§ **TASK STATEMENT**:
If a line in the data contains "forms", copy it out.

>>

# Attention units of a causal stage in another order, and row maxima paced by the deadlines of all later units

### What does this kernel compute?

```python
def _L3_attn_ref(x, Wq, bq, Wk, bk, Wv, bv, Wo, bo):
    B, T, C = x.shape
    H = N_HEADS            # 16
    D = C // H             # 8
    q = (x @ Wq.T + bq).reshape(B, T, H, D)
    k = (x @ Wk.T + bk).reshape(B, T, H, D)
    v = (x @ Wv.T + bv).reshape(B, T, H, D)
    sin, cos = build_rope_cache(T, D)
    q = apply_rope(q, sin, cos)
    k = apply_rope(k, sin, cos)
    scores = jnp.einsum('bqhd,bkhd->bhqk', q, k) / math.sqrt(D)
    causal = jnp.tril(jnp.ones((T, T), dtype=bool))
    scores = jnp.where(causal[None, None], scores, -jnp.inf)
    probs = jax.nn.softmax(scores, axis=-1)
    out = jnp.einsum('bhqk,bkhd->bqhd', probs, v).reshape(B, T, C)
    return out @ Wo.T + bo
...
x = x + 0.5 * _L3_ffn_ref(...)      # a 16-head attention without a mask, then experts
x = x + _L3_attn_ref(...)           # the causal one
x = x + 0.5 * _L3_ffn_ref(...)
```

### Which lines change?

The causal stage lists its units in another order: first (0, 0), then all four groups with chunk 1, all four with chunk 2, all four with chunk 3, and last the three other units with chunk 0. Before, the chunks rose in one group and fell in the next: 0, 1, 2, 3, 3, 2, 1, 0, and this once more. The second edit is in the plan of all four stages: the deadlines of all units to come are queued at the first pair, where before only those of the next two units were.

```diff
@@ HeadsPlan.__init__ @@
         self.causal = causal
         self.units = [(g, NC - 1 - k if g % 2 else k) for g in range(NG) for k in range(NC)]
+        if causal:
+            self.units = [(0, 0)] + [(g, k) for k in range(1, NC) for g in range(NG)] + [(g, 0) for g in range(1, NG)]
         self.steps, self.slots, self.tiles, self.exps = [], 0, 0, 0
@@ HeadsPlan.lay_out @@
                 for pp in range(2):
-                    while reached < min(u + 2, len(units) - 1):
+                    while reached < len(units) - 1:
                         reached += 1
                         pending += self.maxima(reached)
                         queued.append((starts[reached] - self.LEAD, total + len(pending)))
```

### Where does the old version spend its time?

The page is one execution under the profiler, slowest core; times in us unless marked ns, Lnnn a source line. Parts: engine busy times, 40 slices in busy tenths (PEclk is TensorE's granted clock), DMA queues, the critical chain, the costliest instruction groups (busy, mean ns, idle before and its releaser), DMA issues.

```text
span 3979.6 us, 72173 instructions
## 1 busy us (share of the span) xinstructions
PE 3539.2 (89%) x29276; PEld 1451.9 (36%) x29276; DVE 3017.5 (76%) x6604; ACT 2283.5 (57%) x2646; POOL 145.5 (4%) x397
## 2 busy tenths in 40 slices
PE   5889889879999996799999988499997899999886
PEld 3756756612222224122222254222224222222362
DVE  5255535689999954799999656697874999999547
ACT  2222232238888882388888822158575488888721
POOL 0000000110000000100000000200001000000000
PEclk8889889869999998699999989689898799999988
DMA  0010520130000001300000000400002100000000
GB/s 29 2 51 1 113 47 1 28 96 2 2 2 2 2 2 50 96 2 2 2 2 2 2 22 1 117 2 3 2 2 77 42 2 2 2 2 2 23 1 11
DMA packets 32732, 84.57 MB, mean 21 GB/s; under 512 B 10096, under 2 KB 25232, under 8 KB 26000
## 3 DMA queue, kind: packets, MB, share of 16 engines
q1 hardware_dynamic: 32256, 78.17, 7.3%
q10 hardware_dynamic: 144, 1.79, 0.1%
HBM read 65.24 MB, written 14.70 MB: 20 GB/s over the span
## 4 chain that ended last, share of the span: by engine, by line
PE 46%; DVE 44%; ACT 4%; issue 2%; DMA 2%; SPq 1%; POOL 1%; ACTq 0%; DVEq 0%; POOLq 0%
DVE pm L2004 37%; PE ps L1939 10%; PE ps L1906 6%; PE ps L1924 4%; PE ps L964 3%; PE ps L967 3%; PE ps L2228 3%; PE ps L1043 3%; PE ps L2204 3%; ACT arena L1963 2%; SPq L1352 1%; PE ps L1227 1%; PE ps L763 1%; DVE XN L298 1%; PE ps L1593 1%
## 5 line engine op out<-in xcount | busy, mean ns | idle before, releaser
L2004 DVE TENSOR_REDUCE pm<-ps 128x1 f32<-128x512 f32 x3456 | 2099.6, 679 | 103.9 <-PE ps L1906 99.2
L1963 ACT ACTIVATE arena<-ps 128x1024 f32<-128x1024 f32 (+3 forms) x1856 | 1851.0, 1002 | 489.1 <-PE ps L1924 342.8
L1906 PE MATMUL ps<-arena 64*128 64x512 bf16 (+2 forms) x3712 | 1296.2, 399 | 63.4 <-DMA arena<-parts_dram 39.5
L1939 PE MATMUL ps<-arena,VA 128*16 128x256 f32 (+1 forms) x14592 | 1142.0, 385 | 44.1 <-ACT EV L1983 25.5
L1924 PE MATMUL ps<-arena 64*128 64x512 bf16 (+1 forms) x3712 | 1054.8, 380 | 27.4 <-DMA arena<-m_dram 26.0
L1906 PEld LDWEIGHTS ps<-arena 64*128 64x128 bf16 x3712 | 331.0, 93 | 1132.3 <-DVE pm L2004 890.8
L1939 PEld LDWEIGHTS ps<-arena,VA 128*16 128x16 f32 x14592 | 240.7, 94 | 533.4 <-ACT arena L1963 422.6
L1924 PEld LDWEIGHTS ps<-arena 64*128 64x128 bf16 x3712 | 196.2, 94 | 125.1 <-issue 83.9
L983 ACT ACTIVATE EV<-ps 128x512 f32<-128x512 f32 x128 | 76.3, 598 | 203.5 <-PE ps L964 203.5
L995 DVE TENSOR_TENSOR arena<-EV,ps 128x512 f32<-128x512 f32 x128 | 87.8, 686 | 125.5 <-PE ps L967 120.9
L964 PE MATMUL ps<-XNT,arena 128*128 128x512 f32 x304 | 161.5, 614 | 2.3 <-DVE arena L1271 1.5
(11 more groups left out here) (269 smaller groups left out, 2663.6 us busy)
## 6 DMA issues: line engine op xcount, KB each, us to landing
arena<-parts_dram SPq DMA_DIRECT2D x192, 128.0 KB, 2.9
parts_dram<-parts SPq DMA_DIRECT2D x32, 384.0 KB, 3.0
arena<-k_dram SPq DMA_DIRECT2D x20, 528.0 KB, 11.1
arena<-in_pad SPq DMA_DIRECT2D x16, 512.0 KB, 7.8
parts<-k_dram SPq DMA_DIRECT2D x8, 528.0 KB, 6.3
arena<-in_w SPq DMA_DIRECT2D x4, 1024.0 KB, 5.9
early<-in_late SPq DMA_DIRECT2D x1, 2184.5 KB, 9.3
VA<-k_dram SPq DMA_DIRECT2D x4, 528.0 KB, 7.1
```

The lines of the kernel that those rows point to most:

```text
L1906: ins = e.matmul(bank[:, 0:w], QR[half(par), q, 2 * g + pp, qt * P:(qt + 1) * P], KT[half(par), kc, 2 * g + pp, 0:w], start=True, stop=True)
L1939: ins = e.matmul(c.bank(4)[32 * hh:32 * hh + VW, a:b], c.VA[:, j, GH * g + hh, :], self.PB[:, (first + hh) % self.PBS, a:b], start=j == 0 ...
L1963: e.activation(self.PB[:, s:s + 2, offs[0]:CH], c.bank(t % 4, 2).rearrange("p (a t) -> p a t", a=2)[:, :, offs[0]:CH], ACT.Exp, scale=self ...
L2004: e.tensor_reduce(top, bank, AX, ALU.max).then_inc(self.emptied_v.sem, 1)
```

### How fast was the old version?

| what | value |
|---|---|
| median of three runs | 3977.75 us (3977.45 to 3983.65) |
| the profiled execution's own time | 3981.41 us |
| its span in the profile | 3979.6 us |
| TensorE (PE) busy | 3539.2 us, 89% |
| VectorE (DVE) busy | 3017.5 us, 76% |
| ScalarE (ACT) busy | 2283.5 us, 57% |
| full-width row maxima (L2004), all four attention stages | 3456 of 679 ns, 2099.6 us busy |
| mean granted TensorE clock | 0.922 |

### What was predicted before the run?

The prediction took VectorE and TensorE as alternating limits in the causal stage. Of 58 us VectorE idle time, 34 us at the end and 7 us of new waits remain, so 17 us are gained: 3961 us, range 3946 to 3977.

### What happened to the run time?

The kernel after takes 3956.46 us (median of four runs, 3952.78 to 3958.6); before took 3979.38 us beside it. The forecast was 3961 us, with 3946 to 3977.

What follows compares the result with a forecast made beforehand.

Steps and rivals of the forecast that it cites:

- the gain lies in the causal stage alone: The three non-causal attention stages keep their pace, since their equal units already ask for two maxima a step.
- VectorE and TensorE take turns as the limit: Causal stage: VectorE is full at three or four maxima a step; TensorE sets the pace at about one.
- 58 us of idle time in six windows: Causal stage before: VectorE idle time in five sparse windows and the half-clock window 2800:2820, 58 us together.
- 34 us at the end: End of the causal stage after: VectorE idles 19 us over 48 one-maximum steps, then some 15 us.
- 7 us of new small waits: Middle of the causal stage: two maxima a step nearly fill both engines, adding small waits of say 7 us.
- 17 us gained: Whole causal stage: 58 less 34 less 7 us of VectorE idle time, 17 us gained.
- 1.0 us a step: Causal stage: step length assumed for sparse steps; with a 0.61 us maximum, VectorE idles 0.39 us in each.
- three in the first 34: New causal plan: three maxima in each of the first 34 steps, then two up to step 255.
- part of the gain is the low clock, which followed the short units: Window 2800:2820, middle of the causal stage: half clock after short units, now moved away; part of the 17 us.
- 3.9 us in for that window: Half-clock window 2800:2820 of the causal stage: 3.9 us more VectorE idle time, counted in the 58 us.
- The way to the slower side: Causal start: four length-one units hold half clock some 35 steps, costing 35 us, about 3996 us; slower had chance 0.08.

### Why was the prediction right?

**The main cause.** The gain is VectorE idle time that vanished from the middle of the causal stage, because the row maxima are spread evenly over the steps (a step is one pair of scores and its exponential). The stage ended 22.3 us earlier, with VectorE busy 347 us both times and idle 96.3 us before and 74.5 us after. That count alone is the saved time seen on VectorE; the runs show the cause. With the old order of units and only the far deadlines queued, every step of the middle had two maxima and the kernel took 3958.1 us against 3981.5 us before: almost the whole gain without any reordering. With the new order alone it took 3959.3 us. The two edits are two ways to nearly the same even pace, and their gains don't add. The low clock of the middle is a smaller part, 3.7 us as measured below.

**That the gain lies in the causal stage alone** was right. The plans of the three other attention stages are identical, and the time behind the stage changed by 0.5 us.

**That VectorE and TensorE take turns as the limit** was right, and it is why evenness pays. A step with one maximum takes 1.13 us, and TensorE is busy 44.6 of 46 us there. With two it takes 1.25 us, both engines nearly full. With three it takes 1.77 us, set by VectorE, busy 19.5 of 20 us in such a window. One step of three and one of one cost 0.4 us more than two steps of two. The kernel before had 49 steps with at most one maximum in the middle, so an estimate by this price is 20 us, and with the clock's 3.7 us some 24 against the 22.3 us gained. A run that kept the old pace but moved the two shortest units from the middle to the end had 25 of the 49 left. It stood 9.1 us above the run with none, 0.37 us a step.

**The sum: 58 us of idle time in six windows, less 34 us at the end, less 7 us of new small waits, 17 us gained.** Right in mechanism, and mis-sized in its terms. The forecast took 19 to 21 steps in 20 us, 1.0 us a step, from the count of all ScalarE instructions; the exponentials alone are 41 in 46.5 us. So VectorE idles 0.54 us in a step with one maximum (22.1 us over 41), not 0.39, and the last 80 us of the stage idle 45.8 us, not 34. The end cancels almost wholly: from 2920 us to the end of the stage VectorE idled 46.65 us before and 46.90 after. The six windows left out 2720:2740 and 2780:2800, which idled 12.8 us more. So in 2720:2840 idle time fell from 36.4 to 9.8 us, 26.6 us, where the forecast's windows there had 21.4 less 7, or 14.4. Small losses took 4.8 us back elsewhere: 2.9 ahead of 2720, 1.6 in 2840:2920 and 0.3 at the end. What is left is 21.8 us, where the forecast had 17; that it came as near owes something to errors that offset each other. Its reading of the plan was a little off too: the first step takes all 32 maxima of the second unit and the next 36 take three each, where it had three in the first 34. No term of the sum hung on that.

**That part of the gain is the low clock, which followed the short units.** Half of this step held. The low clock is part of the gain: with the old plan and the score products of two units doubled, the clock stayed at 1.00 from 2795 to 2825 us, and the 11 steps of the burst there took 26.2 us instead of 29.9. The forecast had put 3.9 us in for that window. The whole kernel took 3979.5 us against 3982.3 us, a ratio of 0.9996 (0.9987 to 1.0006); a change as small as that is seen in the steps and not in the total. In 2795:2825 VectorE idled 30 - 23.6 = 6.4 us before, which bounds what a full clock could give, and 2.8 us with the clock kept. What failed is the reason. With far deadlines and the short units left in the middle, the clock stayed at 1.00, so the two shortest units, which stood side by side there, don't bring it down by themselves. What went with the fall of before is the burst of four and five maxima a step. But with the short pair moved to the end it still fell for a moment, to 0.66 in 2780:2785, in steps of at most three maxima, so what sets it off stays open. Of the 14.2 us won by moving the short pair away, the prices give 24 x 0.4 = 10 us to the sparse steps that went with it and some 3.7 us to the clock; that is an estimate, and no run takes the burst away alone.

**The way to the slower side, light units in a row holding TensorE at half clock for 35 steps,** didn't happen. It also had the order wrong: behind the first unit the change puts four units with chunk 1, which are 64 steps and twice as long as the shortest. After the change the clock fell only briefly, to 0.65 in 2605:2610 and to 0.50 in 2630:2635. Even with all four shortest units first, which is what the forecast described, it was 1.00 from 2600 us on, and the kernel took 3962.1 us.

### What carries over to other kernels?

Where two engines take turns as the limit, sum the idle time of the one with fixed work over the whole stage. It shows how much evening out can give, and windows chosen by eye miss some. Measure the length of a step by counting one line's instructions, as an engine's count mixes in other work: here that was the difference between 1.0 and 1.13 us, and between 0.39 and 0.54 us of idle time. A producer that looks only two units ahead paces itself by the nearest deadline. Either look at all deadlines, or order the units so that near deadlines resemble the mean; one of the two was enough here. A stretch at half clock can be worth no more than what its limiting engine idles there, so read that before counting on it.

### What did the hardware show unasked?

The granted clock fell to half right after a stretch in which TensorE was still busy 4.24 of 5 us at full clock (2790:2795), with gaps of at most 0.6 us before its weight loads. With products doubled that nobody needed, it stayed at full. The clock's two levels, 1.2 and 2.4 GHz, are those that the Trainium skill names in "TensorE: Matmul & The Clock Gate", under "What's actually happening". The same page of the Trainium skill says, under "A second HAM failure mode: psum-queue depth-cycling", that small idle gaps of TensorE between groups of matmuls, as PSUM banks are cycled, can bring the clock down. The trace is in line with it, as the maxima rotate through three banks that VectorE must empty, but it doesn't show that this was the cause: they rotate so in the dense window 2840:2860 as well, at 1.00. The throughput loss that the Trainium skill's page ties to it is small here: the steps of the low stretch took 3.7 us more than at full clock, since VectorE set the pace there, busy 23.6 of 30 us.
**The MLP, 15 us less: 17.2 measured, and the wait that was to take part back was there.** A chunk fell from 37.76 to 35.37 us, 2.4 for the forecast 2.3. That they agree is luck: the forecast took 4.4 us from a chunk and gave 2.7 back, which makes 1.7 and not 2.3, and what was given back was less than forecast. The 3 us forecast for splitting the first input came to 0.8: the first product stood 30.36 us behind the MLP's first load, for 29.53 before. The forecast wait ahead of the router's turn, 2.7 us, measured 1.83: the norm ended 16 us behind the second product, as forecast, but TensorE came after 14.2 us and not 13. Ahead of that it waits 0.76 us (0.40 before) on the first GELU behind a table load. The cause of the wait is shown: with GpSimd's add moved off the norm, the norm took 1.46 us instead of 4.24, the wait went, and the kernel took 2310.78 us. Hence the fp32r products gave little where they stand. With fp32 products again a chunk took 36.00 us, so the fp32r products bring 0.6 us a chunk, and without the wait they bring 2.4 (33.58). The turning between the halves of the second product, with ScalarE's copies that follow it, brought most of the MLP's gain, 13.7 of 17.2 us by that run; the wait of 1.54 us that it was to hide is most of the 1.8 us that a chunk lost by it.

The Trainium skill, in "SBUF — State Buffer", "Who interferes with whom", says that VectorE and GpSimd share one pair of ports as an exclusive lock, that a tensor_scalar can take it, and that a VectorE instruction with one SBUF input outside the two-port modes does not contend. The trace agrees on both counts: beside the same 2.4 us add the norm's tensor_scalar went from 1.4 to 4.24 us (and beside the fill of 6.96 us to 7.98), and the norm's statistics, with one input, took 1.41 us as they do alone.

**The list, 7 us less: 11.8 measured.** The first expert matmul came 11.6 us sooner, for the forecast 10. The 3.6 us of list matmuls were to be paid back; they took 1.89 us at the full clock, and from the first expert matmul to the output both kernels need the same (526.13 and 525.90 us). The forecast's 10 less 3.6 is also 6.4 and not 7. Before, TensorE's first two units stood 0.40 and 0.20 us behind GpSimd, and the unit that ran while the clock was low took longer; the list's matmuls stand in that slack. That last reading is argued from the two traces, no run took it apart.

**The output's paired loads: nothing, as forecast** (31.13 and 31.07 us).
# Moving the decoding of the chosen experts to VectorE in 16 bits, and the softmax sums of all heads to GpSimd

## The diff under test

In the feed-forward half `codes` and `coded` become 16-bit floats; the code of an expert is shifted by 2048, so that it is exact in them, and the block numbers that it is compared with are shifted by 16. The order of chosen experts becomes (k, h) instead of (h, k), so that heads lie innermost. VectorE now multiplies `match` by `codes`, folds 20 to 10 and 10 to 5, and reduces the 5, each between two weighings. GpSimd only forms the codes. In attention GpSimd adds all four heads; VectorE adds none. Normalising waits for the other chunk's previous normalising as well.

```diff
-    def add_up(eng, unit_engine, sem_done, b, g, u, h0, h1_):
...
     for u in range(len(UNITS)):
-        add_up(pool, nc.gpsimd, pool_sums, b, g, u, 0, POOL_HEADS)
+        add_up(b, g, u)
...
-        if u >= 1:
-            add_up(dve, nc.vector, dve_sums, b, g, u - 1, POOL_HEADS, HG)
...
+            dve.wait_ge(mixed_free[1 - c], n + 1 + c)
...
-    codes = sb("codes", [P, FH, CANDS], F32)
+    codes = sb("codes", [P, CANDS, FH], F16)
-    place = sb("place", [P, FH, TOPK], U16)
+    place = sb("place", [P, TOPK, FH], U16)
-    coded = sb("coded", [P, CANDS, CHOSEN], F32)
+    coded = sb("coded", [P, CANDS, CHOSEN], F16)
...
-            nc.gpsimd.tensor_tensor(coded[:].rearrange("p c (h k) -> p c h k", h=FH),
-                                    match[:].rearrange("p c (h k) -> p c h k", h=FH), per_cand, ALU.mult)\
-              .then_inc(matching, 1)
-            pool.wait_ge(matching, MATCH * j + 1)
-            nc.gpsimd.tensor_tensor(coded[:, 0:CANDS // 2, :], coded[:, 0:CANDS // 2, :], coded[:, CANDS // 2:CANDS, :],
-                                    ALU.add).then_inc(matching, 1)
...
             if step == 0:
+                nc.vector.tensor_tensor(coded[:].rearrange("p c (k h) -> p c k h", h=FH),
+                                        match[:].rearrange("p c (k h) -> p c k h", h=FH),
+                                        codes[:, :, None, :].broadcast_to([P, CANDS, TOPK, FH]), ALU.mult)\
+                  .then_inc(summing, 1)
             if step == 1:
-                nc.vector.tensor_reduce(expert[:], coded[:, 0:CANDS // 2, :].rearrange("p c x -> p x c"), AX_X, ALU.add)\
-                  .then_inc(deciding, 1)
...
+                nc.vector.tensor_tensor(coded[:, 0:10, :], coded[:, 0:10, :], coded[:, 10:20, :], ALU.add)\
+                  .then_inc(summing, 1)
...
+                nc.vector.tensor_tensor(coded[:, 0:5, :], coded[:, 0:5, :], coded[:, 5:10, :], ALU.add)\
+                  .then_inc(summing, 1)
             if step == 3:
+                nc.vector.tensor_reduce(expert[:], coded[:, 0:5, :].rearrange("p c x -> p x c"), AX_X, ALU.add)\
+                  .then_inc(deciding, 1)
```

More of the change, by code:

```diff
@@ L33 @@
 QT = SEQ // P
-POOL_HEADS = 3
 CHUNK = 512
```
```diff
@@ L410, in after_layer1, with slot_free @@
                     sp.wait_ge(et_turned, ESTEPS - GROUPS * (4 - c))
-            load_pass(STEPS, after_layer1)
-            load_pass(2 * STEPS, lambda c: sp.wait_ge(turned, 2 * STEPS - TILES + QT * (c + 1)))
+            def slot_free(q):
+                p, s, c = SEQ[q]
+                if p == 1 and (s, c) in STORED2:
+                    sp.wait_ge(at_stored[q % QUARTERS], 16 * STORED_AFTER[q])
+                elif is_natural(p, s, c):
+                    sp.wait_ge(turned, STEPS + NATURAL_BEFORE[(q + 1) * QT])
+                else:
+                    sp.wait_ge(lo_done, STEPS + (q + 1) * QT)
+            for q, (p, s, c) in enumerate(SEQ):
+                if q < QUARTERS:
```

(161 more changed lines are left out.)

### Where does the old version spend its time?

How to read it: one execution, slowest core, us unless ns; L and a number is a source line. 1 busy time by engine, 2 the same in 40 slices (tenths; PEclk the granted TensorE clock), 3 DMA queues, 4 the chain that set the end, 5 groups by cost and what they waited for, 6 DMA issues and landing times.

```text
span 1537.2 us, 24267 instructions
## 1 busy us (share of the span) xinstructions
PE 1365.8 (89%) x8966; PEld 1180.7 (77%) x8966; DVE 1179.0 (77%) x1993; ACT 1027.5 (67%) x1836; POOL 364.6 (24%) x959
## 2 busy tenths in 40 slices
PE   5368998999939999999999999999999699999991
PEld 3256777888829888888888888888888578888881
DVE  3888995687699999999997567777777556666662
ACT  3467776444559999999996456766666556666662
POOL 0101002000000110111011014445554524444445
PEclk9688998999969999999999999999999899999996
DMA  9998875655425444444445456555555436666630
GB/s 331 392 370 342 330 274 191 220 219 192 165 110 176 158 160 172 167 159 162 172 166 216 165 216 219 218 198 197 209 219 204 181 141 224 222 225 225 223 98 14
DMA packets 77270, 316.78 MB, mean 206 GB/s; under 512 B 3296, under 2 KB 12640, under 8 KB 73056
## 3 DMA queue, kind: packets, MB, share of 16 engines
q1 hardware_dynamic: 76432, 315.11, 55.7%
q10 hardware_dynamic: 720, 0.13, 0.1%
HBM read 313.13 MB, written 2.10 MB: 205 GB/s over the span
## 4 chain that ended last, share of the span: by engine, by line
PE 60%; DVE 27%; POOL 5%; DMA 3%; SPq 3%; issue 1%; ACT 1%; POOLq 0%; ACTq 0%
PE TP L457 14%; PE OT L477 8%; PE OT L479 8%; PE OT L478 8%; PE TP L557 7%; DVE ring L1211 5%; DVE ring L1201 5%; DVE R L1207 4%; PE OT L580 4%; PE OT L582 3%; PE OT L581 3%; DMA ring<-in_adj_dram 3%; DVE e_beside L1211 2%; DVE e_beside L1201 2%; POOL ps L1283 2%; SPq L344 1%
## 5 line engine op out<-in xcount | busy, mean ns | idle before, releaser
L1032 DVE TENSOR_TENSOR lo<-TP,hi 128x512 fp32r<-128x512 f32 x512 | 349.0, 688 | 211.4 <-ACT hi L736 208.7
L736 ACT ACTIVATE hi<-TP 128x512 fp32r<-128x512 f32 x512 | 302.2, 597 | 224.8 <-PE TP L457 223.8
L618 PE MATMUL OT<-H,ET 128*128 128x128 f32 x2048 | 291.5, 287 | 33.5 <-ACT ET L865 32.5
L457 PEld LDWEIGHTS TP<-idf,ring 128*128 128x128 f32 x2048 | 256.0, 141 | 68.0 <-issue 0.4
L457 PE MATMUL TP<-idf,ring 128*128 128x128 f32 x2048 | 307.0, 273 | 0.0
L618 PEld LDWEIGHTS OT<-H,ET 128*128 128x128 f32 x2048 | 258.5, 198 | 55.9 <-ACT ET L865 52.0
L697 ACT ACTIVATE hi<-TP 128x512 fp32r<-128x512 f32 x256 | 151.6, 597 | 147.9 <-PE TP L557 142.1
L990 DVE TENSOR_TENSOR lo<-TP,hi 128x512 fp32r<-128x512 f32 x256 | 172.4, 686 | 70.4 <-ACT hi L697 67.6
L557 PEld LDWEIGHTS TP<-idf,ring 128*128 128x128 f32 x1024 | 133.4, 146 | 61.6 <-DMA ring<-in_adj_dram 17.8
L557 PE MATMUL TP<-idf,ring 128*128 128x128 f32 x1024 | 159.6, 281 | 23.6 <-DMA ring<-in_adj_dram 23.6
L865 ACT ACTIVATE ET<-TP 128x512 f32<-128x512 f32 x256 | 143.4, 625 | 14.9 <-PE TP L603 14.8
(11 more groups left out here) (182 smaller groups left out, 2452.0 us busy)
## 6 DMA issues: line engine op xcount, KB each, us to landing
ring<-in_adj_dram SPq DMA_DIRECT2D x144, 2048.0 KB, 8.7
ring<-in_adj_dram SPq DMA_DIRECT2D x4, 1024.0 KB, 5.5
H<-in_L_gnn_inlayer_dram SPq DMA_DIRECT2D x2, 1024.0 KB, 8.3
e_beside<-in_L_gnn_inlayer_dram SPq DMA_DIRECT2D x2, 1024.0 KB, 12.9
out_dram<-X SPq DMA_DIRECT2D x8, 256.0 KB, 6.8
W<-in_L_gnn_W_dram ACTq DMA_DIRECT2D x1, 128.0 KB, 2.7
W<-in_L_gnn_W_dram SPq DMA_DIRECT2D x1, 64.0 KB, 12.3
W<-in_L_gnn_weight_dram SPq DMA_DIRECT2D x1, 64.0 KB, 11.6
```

<<

§ **RESPONSE AREA**:
L1963 ACT ACTIVATE arena<-ps 128x1024 f32<-128x1024 f32 (+3 forms) x1856 | 1851.0, 1002 | 489.1 <-PE ps L1924 342.8
L1906 PE MATMUL ps<-arena 64*128 64x512 bf16 (+2 forms) x3712 | 1296.2, 399 | 63.4 <-DMA arena<-parts_dram 39.5
L1939 PE MATMUL ps<-arena,VA 128*16 128x256 f32 (+1 forms) x14592 | 1142.0, 385 | 44.1 <-ACT EV L1983 25.5
L1924 PE MATMUL ps<-arena 64*128 64x512 bf16 (+1 forms) x3712 | 1054.8, 380 | 27.4 <-DMA arena<-m_dram 26.0
In the feed-forward half `codes` and `coded` become 16-bit floats; the code of an expert is shifted by 2048, so that it is exact in them, and the block numbers that it is compared with are shifted by 16. The order of chosen experts becomes (k, h) instead of (h, k), so that heads lie innermost. VectorE now multiplies `match` by `codes`, folds 20 to 10 and 10 to 5, and reduces the 5, each between two weighings. GpSimd only forms the codes. In attention GpSimd adds all four heads; VectorE adds none. Normalising waits for the other chunk's previous normalising as well.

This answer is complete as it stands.